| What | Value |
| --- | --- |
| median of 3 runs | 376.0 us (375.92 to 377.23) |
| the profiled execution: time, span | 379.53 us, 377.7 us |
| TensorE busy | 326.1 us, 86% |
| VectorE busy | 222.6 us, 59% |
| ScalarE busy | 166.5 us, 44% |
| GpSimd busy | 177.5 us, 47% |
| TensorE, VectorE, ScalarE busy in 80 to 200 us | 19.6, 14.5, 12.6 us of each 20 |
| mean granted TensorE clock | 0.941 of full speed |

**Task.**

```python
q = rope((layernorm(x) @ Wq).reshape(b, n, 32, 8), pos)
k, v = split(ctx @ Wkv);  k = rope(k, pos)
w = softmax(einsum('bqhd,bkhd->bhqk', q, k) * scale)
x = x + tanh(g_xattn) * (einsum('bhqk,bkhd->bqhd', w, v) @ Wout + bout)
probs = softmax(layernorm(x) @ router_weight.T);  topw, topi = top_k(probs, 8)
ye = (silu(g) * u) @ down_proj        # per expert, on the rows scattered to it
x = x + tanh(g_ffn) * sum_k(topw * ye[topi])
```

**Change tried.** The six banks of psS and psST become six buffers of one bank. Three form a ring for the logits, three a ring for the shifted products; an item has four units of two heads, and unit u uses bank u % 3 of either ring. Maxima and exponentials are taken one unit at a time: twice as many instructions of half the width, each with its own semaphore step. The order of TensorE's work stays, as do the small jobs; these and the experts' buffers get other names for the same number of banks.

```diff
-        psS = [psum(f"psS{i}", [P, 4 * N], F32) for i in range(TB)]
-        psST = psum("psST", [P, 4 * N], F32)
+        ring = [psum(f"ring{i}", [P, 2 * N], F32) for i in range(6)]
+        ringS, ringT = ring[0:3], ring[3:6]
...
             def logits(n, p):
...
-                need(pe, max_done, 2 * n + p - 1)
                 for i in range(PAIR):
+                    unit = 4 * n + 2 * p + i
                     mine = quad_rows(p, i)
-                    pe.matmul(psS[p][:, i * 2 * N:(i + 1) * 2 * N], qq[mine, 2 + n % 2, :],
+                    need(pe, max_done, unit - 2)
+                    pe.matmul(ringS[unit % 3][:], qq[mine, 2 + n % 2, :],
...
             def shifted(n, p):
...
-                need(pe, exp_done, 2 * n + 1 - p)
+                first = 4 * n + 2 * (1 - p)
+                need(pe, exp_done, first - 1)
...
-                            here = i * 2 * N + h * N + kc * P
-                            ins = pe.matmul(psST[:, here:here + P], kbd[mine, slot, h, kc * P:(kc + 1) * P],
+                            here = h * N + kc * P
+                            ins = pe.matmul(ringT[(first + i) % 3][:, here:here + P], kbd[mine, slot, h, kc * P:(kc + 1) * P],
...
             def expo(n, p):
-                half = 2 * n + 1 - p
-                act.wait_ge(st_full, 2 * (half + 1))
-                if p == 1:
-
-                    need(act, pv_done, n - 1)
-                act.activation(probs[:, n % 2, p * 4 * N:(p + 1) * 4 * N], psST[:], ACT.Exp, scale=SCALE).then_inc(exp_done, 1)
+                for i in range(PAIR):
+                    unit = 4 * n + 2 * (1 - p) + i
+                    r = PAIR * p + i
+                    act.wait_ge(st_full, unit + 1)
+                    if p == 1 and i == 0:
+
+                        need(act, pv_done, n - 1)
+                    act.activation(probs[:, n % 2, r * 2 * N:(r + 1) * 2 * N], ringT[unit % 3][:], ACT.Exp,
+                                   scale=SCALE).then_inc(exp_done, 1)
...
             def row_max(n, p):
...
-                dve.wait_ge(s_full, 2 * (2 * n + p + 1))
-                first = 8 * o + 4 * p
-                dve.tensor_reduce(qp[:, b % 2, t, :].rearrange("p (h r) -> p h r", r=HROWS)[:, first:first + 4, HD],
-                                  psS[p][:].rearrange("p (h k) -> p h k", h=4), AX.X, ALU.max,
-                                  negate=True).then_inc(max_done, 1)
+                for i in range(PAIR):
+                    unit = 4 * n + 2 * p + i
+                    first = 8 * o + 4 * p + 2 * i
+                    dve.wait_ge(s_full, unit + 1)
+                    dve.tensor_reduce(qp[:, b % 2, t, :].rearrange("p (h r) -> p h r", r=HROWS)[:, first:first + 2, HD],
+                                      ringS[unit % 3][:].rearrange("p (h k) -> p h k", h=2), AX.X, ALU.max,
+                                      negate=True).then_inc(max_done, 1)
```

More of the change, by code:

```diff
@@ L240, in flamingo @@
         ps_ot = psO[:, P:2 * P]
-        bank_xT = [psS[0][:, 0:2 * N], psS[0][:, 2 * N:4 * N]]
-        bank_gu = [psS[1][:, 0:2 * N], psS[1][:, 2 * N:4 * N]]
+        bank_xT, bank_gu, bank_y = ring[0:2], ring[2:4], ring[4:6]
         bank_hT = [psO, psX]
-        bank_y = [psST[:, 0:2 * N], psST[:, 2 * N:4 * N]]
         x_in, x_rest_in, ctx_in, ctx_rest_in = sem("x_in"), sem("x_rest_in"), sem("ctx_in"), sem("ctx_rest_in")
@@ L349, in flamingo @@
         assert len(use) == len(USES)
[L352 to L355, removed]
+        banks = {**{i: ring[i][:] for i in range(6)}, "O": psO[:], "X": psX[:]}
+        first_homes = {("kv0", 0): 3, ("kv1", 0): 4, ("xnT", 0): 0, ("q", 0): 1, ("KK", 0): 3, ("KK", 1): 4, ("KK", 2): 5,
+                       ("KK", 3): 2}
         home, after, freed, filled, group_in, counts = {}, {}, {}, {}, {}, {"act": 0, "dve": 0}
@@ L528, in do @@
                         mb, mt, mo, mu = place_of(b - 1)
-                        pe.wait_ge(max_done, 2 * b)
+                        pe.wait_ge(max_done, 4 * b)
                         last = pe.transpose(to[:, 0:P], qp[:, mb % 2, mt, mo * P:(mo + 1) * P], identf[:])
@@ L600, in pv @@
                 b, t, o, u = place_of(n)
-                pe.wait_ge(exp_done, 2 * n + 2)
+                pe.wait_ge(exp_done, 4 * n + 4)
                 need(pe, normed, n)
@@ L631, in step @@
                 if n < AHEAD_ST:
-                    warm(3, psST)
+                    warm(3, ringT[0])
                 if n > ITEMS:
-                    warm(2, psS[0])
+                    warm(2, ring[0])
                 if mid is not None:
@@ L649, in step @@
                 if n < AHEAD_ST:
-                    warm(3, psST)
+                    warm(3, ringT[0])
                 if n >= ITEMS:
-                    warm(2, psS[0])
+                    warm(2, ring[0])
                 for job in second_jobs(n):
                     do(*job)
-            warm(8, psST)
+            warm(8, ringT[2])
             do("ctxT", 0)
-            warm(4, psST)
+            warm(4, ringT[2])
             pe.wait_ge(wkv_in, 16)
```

◆ **Description of the task**
Return all of the data above exactly, leaving out no line.

◆ **Written reply**
| What | Value |
| --- | --- |
| median of 3 runs | 376.0 us (375.92 to 377.23) |
| the profiled execution: time, span | 379.53 us, 377.7 us |
| TensorE busy | 326.1 us, 86% |
| VectorE busy | 222.6 us, 59% |
| ScalarE busy | 166.5 us, 44% |
| GpSimd busy | 177.5 us, 47% |
| TensorE, VectorE, ScalarE busy in 80 to 200 us | 19.6, 14.5, 12.6 us of each 20 |
| mean granted TensorE clock | 0.941 of full speed |

**Task.**

```python
q = rope((layernorm(x) @ Wq).reshape(b, n, 32, 8), pos)
k, v = split(ctx @ Wkv);  k = rope(k, pos)
w = softmax(einsum('bqhd,bkhd->bhqk', q, k) * scale)
x = x + tanh(g_xattn) * (einsum('bhqk,bkhd->bqhd', w, v) @ Wout + bout)
probs = softmax(layernorm(x) @ router_weight.T);  topw, topi = top_k(probs, 8)
ye = (silu(g) * u) @ down_proj        # per expert, on the rows scattered to it
x = x + tanh(g_ffn) * sum_k(topw * ye[topi])
```

**Change tried.** The six banks of psS and psST become six buffers of one bank. Three form a ring for the logits, three a ring for the shifted products; an item has four units of two heads, and unit u uses bank u % 3 of either ring. Maxima and exponentials are taken one unit at a time: twice as many instructions of half the width, each with its own semaphore step. The order of TensorE's work stays, as do the small jobs; these and the experts' buffers get other names for the same number of banks.

```diff
-        psS = [psum(f"psS{i}", [P, 4 * N], F32) for i in range(TB)]
-        psST = psum("psST", [P, 4 * N], F32)
+        ring = [psum(f"ring{i}", [P, 2 * N], F32) for i in range(6)]
+        ringS, ringT = ring[0:3], ring[3:6]
...
             def logits(n, p):
...
-                need(pe, max_done, 2 * n + p - 1)
                 for i in range(PAIR):
+                    unit = 4 * n + 2 * p + i
                     mine = quad_rows(p, i)
-                    pe.matmul(psS[p][:, i * 2 * N:(i + 1) * 2 * N], qq[mine, 2 + n % 2, :],
+                    need(pe, max_done, unit - 2)
+                    pe.matmul(ringS[unit % 3][:], qq[mine, 2 + n % 2, :],
...
             def shifted(n, p):
...
-                need(pe, exp_done, 2 * n + 1 - p)
+                first = 4 * n + 2 * (1 - p)
+                need(pe, exp_done, first - 1)
...
-                            here = i * 2 * N + h * N + kc * P
-                            ins = pe.matmul(psST[:, here:here + P], kbd[mine, slot, h, kc * P:(kc + 1) * P],
+                            here = h * N + kc * P
+                            ins = pe.matmul(ringT[(first + i) % 3][:, here:here + P], kbd[mine, slot, h, kc * P:(kc + 1) * P],
...
             def expo(n, p):
-                half = 2 * n + 1 - p
-                act.wait_ge(st_full, 2 * (half + 1))
-                if p == 1:
-
-                    need(act, pv_done, n - 1)
-                act.activation(probs[:, n % 2, p * 4 * N:(p + 1) * 4 * N], psST[:], ACT.Exp, scale=SCALE).then_inc(exp_done, 1)
+                for i in range(PAIR):
+                    unit = 4 * n + 2 * (1 - p) + i
+                    r = PAIR * p + i
+                    act.wait_ge(st_full, unit + 1)
+                    if p == 1 and i == 0:
+
+                        need(act, pv_done, n - 1)
+                    act.activation(probs[:, n % 2, r * 2 * N:(r + 1) * 2 * N], ringT[unit % 3][:], ACT.Exp,
+                                   scale=SCALE).then_inc(exp_done, 1)
...
             def row_max(n, p):
...
-                dve.wait_ge(s_full, 2 * (2 * n + p + 1))
-                first = 8 * o + 4 * p
-                dve.tensor_reduce(qp[:, b % 2, t, :].rearrange("p (h r) -> p h r", r=HROWS)[:, first:first + 4, HD],
-                                  psS[p][:].rearrange("p (h k) -> p h k", h=4), AX.X, ALU.max,
-                                  negate=True).then_inc(max_done, 1)
+                for i in range(PAIR):
+                    unit = 4 * n + 2 * p + i
+                    first = 8 * o + 4 * p + 2 * i
+                    dve.wait_ge(s_full, unit + 1)
+                    dve.tensor_reduce(qp[:, b % 2, t, :].rearrange("p (h r) -> p h r", r=HROWS)[:, first:first + 2, HD],
+                                      ringS[unit % 3][:].rearrange("p (h k) -> p h k", h=2), AX.X, ALU.max,
+                                      negate=True).then_inc(max_done, 1)
```

More of the change, by code:

```diff
@@ L240, in flamingo @@
         ps_ot = psO[:, P:2 * P]
-        bank_xT = [psS[0][:, 0:2 * N], psS[0][:, 2 * N:4 * N]]
-        bank_gu = [psS[1][:, 0:2 * N], psS[1][:, 2 * N:4 * N]]
+        bank_xT, bank_gu, bank_y = ring[0:2], ring[2:4], ring[4:6]
         bank_hT = [psO, psX]
-        bank_y = [psST[:, 0:2 * N], psST[:, 2 * N:4 * N]]
         x_in, x_rest_in, ctx_in, ctx_rest_in = sem("x_in"), sem("x_rest_in"), sem("ctx_in"), sem("ctx_rest_in")
@@ L349, in flamingo @@
         assert len(use) == len(USES)
[L352 to L355, removed]
+        banks = {**{i: ring[i][:] for i in range(6)}, "O": psO[:], "X": psX[:]}
+        first_homes = {("kv0", 0): 3, ("kv1", 0): 4, ("xnT", 0): 0, ("q", 0): 1, ("KK", 0): 3, ("KK", 1): 4, ("KK", 2): 5,
+                       ("KK", 3): 2}
         home, after, freed, filled, group_in, counts = {}, {}, {}, {}, {}, {"act": 0, "dve": 0}
@@ L528, in do @@
                         mb, mt, mo, mu = place_of(b - 1)
-                        pe.wait_ge(max_done, 2 * b)
+                        pe.wait_ge(max_done, 4 * b)
                         last = pe.transpose(to[:, 0:P], qp[:, mb % 2, mt, mo * P:(mo + 1) * P], identf[:])
@@ L600, in pv @@
                 b, t, o, u = place_of(n)
-                pe.wait_ge(exp_done, 2 * n + 2)
+                pe.wait_ge(exp_done, 4 * n + 4)
                 need(pe, normed, n)
@@ L631, in step @@
                 if n < AHEAD_ST:
-                    warm(3, psST)
+                    warm(3, ringT[0])
                 if n > ITEMS:
-                    warm(2, psS[0])
+                    warm(2, ring[0])
                 if mid is not None:
@@ L649, in step @@
                 if n < AHEAD_ST:
-                    warm(3, psST)
+                    warm(3, ringT[0])
                 if n >= ITEMS:
-                    warm(2, psS[0])
+                    warm(2, ring[0])
                 for job in second_jobs(n):
                     do(*job)
-            warm(8, psST)
+            warm(8, ringT[2])
             do("ctxT", 0)
-            warm(4, psST)
+            warm(4, ringT[2])
             pe.wait_ge(wkv_in, 16)
```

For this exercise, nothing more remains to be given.